Светлана даже знала почему. Баюша.
— Тут же князь Волков, сам тронодержатель…
Она хмыкнула: просто он решил разыграть свою карту с короной для своего сына.
— Он не предупреждал о такой возможности… К удару оказались не готовы — кромешники сосредоточены были вокруг руин Санкт-Петербурга, собираясь там гасить землю. Пришлось оперативно перераспределять силы. Сейчас почти все кромешники тут, в Суходольской губернии. В процессе гашения духа земли три кромешника выгорели, десять окончательно перешли в Навь. Это приемлемые потери. Мы закладывали на гашение земли до тридцати процентов — из-за неожиданности удара.
Светлана побледнела:
— То есть погибло тринадцать…
— Десять!
— Десять процентов кромешников⁈
Кошка повторился, даже не заметив её возмущения:
— Это приемлемые потери. В «Катькину истерику» потери были девяносто процентов. Сейчас всего десять. На пламя мы закладываем потери в двадцать пять-тридцать процентов. И не смотри так. Напоминаю: мы не люди.
— Это не значит, что вам небольно и нестрашно умирать.
— Мы не умираем, Вета. Подумай еще раз. Твоя жизнь и нежизни нечисти. Мы справимся. Мы погасим и пламя, и воздух, и воду. Столько раз, сколько потребуется. Мы даже нежитью вернемся, если надо. Дай земле переболеть.
— Вали в ад! — страшнее ругательств она не знала. Она встала: — я иду в Навь. Мне нужны ответы, которые ты не готов мне дать. Кстати, кромешникам обо мне ни слова — развею!

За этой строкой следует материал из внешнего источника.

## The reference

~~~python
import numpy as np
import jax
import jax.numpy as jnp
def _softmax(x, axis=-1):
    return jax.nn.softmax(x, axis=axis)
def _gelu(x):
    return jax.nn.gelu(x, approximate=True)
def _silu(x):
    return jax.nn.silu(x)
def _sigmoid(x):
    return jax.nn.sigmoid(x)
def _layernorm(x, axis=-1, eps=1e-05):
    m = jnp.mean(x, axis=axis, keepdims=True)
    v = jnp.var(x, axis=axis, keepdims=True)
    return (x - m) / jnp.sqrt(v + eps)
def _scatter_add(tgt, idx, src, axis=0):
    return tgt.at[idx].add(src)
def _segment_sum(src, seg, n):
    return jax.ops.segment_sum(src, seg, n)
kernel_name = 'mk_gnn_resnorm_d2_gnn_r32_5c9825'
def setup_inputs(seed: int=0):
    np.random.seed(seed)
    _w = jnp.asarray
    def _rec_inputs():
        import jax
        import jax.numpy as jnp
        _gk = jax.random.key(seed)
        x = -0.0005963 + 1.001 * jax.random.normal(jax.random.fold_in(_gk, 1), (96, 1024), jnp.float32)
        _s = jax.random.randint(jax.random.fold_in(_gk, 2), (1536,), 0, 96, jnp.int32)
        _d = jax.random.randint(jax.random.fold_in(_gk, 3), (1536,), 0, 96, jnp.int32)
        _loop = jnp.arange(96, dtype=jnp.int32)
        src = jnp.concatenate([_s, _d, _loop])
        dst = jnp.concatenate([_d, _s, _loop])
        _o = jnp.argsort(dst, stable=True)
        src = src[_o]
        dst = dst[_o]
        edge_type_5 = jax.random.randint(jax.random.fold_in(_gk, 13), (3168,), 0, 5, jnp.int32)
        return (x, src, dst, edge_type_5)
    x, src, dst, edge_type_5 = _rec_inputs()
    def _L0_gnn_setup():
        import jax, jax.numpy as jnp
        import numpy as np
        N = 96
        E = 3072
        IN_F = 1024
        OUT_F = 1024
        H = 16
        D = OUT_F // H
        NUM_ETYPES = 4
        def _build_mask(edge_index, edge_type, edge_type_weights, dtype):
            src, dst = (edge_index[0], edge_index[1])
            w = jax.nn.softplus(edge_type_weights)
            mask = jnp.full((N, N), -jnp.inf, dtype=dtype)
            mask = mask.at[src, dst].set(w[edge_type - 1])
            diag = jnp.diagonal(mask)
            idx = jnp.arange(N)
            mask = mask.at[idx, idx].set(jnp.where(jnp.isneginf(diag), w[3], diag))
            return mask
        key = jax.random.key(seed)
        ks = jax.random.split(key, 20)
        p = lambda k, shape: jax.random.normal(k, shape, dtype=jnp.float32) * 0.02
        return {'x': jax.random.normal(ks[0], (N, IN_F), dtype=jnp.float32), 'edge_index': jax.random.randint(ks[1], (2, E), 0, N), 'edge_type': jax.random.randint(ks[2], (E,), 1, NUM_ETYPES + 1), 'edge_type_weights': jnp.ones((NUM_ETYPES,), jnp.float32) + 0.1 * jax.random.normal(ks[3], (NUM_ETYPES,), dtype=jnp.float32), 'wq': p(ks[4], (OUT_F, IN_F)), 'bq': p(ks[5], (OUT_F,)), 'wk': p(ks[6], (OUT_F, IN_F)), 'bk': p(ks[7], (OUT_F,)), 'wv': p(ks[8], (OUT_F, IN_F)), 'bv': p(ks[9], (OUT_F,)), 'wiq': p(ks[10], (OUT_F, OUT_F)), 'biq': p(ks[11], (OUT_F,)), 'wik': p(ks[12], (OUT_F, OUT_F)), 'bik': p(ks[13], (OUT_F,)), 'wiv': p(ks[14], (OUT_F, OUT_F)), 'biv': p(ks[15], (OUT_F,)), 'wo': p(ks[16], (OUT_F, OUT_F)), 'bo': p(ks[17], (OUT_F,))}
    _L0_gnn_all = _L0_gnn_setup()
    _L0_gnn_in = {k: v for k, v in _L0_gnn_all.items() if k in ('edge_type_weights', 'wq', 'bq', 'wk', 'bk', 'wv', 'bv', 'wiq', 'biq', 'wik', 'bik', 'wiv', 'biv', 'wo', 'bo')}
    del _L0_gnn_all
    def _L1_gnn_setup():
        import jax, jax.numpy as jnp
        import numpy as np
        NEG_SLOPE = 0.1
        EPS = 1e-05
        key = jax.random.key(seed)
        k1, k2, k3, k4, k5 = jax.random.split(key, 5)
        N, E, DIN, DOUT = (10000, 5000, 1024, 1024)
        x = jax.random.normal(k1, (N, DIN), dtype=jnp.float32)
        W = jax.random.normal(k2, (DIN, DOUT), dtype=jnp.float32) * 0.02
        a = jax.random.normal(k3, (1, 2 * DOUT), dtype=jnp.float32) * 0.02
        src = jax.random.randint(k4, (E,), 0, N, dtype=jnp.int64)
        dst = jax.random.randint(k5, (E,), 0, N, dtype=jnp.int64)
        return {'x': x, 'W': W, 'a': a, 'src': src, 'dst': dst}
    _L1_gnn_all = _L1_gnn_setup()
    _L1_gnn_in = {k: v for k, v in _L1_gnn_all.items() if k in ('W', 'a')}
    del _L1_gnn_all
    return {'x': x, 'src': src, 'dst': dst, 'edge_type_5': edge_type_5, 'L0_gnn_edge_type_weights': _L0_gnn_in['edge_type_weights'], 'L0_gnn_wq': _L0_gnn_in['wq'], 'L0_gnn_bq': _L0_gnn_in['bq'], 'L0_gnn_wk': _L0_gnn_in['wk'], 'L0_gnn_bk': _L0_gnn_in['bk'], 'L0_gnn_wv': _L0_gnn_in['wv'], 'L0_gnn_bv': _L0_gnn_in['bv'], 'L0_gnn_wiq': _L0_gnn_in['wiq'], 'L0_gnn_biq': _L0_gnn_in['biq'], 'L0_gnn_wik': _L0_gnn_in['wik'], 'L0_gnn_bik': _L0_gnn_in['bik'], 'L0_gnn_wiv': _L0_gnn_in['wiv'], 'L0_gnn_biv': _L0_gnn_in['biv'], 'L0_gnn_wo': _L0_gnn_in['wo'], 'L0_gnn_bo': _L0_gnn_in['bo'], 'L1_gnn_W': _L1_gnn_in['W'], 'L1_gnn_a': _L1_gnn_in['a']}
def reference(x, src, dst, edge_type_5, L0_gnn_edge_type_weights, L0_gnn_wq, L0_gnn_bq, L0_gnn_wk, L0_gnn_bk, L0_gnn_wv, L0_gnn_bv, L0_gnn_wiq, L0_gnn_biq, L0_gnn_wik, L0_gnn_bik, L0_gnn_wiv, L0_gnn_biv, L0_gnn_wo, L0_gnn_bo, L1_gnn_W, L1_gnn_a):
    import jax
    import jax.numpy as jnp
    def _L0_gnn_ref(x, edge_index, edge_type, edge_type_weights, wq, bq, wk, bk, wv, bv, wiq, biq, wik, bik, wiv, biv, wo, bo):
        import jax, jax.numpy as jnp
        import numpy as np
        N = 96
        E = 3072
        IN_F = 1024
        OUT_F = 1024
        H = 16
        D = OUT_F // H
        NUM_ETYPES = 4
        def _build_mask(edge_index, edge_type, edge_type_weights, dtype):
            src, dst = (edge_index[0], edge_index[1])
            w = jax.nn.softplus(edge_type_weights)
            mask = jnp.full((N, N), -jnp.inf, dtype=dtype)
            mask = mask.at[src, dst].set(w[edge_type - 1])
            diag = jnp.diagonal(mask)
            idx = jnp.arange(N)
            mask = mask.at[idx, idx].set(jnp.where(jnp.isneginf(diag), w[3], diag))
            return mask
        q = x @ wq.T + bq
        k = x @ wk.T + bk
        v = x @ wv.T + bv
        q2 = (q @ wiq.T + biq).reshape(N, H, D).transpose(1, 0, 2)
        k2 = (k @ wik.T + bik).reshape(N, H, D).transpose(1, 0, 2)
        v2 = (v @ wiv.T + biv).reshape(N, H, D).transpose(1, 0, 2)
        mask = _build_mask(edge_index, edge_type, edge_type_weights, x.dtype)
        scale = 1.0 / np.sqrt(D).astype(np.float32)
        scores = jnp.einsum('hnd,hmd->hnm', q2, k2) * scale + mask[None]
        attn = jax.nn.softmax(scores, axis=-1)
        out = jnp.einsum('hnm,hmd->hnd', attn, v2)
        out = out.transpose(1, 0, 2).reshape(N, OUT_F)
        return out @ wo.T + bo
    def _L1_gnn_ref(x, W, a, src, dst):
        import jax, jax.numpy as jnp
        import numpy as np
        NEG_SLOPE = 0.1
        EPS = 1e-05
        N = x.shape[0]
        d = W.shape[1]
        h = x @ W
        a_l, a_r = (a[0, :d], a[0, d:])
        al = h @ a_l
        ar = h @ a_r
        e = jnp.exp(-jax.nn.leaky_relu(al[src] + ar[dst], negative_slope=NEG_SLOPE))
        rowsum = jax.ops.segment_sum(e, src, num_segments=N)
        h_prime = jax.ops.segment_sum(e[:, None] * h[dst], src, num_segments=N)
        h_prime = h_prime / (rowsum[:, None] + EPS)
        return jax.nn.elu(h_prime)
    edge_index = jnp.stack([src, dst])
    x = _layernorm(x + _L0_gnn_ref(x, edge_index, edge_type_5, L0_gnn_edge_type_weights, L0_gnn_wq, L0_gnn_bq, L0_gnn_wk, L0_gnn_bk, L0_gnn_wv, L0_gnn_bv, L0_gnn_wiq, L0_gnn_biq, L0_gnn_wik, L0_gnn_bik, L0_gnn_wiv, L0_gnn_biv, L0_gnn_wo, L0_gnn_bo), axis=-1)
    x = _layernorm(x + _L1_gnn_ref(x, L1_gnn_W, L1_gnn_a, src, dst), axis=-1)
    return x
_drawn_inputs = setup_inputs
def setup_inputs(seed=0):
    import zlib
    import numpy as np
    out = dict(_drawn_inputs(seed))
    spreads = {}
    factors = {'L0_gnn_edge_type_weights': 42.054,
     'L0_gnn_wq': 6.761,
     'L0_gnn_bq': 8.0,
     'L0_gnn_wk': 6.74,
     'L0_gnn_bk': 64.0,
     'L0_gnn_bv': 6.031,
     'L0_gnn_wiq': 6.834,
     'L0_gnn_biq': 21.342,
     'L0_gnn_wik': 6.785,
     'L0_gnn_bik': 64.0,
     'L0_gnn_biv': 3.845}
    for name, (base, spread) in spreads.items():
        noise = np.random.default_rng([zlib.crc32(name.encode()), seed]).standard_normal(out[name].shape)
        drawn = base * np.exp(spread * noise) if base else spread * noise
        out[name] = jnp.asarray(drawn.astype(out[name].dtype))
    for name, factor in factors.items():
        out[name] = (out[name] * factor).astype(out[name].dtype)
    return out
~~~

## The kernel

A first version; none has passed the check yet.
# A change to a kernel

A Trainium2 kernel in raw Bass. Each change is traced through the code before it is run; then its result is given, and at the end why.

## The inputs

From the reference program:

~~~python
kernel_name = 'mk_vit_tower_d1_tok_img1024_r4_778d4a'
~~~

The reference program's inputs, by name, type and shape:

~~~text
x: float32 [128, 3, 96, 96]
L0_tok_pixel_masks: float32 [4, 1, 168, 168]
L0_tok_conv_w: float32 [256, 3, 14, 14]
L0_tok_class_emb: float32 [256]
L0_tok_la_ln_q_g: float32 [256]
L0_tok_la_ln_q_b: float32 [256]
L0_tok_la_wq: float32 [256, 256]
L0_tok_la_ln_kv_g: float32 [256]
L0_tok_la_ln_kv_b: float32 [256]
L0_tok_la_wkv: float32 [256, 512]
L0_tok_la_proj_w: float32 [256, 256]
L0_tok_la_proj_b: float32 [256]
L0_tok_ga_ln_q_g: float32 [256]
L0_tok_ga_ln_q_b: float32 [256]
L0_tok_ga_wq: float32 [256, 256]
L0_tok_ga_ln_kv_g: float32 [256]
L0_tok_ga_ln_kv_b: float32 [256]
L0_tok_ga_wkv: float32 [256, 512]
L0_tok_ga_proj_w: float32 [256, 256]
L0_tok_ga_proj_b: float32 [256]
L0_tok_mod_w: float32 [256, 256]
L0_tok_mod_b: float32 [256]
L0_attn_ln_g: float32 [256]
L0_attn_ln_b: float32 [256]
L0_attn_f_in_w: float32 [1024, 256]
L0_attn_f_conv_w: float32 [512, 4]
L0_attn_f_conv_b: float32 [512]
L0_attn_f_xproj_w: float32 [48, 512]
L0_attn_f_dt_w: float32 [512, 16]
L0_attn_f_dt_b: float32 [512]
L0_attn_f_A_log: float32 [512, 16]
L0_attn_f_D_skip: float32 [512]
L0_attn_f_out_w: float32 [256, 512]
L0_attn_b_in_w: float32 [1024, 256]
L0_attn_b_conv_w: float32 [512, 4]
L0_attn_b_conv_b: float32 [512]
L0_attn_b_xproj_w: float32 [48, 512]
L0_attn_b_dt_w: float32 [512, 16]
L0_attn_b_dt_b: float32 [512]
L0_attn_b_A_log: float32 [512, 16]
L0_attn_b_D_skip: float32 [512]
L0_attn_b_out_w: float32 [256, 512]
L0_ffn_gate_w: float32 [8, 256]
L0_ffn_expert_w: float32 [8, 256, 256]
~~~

— Не скажу, Вета, раз ты так хочешь. — Он воспитанно поднялся со стула. Тот растаял во тьме легкой дымкой. — Я готов дать ответы. Готова ли ты принять их?
— Я уже говорила! Повторять не люблю.
Кошка мягко сказал:
— Моя девочка…
Она предпочла промолчать. Как молчала и после возвращения памяти. Как молчала и возвращаясь в Явь. Как молчала, когда почти до полуночи помогала разбирать завалы. Угадать, кто из плечистых парней кромешник, а кто просто человек не удавалось. Кромешники, придя на помощь, свою пугающую всех форму с собачьей головой не надели. Народ и так на пределе, ссоры и драки вспыхивали на пустом месте. Жандармы еле успевали гасить искры назревающих бунтов, потому что горожане не знали, где будут спать этой ночью, что будут есть и чем кормить своих голодных детей… А еще они в ужасе ждали пламя.
Светлана молчала вплоть до Вдовьего мыса, куда шагнула мимо Кошки кромежем. Ища эфирные следы капища, ставя вешки, чтобы было проще ориентироваться, куда жертвовать свою кровь, нанося два защитных круга — из соли и мела, зажигая четыре свечи в стеклянных фонариках, вставая возле жертвенного алтаря, тут почти вросшего в землю. Этот камень закапывали каждый век, и он все равно упрямо освобождался от земли, рождаясь заново. Она все это время молчала.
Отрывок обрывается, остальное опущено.